26 Luglio 2014, 07.27
Aiutiamoli a crescere

Quando la fatica è ad orientarsi nel tempo

di Maura Bignotti

Un genitore scrive: cosa comporta il fatto che mia figlia faccia fatica ad imparare giorni, mesi, anni e anche a leggere l'orologio?


“Ha fatto fatica ad imparare i giorni della settimana, i mesi dell’anno, le stagioni, a leggere l’orologio?”.
Questa è una delle domande che pongo ai genitori che vengono in studio a raccontare la storia del loro bambino, con sospetto DSA (Disturbo Specifico di Apprendimento): è noto, infatti, che tra questi bambini è caratteristica diffusa la difficoltà ad orientarsi nel tempo.

Ma questa difficoltà, che sembra così astratta, come si ripercuote nella vita quotidiana e sull’esperienza soggettiva di un bambino o, ancor più, di un adolescente?

Poniamo di avere 16 anni, sentiamo un’amica al telefono che ci propone un’uscita: ”Domenica alle 15 andiamo in piscina con gli altri, vieni?”.
Smarrimento... tra me e me penso: “Ma quand’è domenica?
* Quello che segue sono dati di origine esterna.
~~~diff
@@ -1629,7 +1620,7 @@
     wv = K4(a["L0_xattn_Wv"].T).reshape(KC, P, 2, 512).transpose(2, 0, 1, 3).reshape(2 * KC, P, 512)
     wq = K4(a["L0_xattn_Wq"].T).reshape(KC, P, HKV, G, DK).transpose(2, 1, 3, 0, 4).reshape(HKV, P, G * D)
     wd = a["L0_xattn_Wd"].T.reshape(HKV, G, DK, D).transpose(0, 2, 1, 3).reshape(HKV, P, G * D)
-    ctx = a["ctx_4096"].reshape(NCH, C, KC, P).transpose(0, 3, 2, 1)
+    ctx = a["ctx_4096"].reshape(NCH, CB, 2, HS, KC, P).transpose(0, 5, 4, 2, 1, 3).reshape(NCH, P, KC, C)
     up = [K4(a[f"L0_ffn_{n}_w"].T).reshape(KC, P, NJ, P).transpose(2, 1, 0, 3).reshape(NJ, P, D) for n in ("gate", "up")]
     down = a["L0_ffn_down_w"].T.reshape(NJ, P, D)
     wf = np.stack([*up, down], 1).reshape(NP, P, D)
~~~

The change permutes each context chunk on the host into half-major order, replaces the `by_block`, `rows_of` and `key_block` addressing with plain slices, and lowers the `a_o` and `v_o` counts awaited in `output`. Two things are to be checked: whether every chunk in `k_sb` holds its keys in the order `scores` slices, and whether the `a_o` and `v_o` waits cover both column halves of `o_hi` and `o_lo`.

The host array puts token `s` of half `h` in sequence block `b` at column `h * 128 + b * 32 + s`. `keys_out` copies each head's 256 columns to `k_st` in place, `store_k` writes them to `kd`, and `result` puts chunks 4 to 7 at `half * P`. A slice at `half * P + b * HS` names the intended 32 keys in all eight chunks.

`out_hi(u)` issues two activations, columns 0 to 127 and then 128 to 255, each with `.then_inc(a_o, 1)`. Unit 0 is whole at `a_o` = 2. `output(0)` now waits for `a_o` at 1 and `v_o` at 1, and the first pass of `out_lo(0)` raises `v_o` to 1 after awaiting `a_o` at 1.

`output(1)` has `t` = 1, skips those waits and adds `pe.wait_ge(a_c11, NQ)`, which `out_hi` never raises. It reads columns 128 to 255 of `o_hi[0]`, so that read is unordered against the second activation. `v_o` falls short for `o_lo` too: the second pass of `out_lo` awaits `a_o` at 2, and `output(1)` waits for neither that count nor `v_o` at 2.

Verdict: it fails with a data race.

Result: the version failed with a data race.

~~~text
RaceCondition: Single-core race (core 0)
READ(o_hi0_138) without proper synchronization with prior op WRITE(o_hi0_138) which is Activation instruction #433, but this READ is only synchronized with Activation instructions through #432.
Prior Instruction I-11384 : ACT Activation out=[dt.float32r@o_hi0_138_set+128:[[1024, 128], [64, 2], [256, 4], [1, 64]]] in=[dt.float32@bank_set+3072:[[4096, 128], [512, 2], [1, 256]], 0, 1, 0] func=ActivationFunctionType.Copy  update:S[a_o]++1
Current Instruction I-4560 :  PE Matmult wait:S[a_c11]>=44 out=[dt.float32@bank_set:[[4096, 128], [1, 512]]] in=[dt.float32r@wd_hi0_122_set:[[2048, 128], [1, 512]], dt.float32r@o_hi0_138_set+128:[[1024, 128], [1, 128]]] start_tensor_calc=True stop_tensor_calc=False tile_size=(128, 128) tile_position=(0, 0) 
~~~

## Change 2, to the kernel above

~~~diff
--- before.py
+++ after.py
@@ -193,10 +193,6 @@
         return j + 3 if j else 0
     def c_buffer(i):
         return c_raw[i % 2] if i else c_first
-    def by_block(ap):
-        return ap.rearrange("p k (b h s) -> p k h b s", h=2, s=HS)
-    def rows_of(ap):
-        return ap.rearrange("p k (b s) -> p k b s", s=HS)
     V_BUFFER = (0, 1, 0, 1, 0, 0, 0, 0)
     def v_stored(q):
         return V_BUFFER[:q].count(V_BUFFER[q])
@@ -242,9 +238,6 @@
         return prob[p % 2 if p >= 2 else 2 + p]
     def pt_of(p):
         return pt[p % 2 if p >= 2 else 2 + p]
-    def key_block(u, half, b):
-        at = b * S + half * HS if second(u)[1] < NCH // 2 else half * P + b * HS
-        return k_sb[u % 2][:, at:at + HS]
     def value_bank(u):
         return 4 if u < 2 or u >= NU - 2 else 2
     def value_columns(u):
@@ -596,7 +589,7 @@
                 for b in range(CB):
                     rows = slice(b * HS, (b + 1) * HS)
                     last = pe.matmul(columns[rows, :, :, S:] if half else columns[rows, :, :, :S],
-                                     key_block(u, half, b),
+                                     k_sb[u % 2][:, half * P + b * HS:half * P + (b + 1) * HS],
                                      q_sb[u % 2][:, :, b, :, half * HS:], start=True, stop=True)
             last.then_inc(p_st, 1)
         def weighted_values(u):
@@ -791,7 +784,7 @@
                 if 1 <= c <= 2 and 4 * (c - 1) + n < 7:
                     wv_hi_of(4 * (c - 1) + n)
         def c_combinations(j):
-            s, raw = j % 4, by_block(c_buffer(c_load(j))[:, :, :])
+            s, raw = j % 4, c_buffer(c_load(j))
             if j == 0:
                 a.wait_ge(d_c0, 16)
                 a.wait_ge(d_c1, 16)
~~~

Oggi è... che giorno è oggi? E’ martedì, quindi... quanti giorni devono passare per arrivare a domenica? Le 15... ma sono le 2 o le 3? Boh, nel dubbio le dico che vado perchè ho voglia di farmi un bagno, salvo poi presentarmi alle 14, convinta tra l’altro della mia puntualità.

Se avessi avuto 8 anni avrei forse potuto chiedere alla mamma quanto manca a domenica, che ore sono le 15, a 16 preferisco magari non dirlo alla mia amica che non so quando è domenica... e finisco per trovarmi in piscina da sola.
E a 16 anni non è bello trovarmi in piscina da sola.

La cognizione del tempo ci consente di orientare le nostre azioni e le nostre relazioni con gli altri, in sostanza consente di orientare il Sè, di orientarci appunto.
In assenza di riferimenti temporali potrei sentirmi smarrita, persa nella vacuità del tempo o, al contrario, nella sua impellenza: potrei vivere barcamenandomi alla giornata o potrei sentirmi talvolta strangolata dal tempo che mi opprime; potrei sentirmi sola, in balia di qualcosa che succederà ma non so quando.

Agli amici potrei sembrare una menefreghista che arriva sempre in ritardo, che dà per scontato la loro presenza, o che non si ricorda degli appuntamenti; per i miei genitori potrei essere una figlia immatura o poco affidabile, i professori potrebbero considerarmi incapace di essere precisa.

E’ chiaro come tutto ciò si possa ripercuotere pesantemente sulla rappresentazione di me stessa che sto sviluppando (da brava adolescente!) e sul come mi sento con gli altri: per questi motivi credo che il non sottovalutare tale difficoltà e il trattarla precocemente (quando necessario e possibile) possano rappresentare passi decisivi in un’ottica di prevenzione e di promozione del benessere, anche psicologico.